Vivid, frenzied pictures went careening through her mind, shrieking as loudly as the wind outside. She clutched the edge of the kitchen table.

"It's all right, baby, you don't have to tell me. It really doesn't matter. Goodness, what a day it's been. I'm going to miss Doc. He's been here forever. Everyone will miss him."

"No, Amabel, not everyone."

"So you don't think it was suicide, Sally?"

"No," Sally said, drawing a deep breath. "I think there's a madness in this town."

"What a thing to say! I've lived here for nearly thirty years. I'm not mad. None of my friends is mad.

They're all down-to-earth folk who are friendly and care about each other and this town. Besides, if you were right, then the madness didn't begin until after you arrived. How do you explain that, Sally?"

"That's what the sheriff said. Amabel, do you really believe that Laura Strather, the woman James and I found, was brought into town by a stranger and held somewhere before he murdered her?"

"What I think, Sally, is that your brain is squirreling around, and it's just not healthy for you, not with everything else upside down in your life. Just don't think about it. Everything will be back to normal soon.

It's got to be."

That night, at exactly three o'clock in the morning, a blustery night with high winds but no rain, something brought Sally awake. She lay there a moment. Then she heard a soft tap on the window. At least it wasn't a woman screaming.

A branch from a tree, she thought, turning over and pulling the blanket up to her nose. Just a tree branch.

Tap.

She gave up and slid out of bed.

Tap.

She didn't remember that there wasn't a tree high enough until she'd pulled back the curtain and stared into her father's ghastly white, grinning face.

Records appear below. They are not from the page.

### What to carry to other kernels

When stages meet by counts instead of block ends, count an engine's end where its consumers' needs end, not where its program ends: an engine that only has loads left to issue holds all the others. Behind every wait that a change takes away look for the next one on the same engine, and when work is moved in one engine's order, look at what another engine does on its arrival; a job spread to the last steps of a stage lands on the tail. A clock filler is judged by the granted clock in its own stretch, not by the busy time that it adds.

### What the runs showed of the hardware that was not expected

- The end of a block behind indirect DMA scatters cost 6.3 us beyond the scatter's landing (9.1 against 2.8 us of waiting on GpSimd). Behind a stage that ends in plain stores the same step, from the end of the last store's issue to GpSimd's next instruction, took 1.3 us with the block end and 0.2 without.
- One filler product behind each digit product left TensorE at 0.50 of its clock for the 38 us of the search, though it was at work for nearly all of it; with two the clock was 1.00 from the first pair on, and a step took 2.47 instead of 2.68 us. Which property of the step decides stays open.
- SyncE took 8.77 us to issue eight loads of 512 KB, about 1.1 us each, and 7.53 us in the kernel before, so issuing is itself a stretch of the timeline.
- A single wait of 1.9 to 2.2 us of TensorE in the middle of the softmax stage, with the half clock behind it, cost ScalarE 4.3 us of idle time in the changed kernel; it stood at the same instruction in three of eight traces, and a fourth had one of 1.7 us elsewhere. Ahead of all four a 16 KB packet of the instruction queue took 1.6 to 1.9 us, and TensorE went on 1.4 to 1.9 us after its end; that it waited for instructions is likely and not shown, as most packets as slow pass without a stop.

Amabel found her on her knees in the middle of the floor, her arms wrapped around herself, the window open, the curtains billowing outward, pulled by the wind, screaming and screaming until her throat closed and no sound came from her mouth.

Quinlan made a decision then and there. "I'm taking her back to Thelma's. She'll stay with me. If something else happens, I'll be there to deal with it."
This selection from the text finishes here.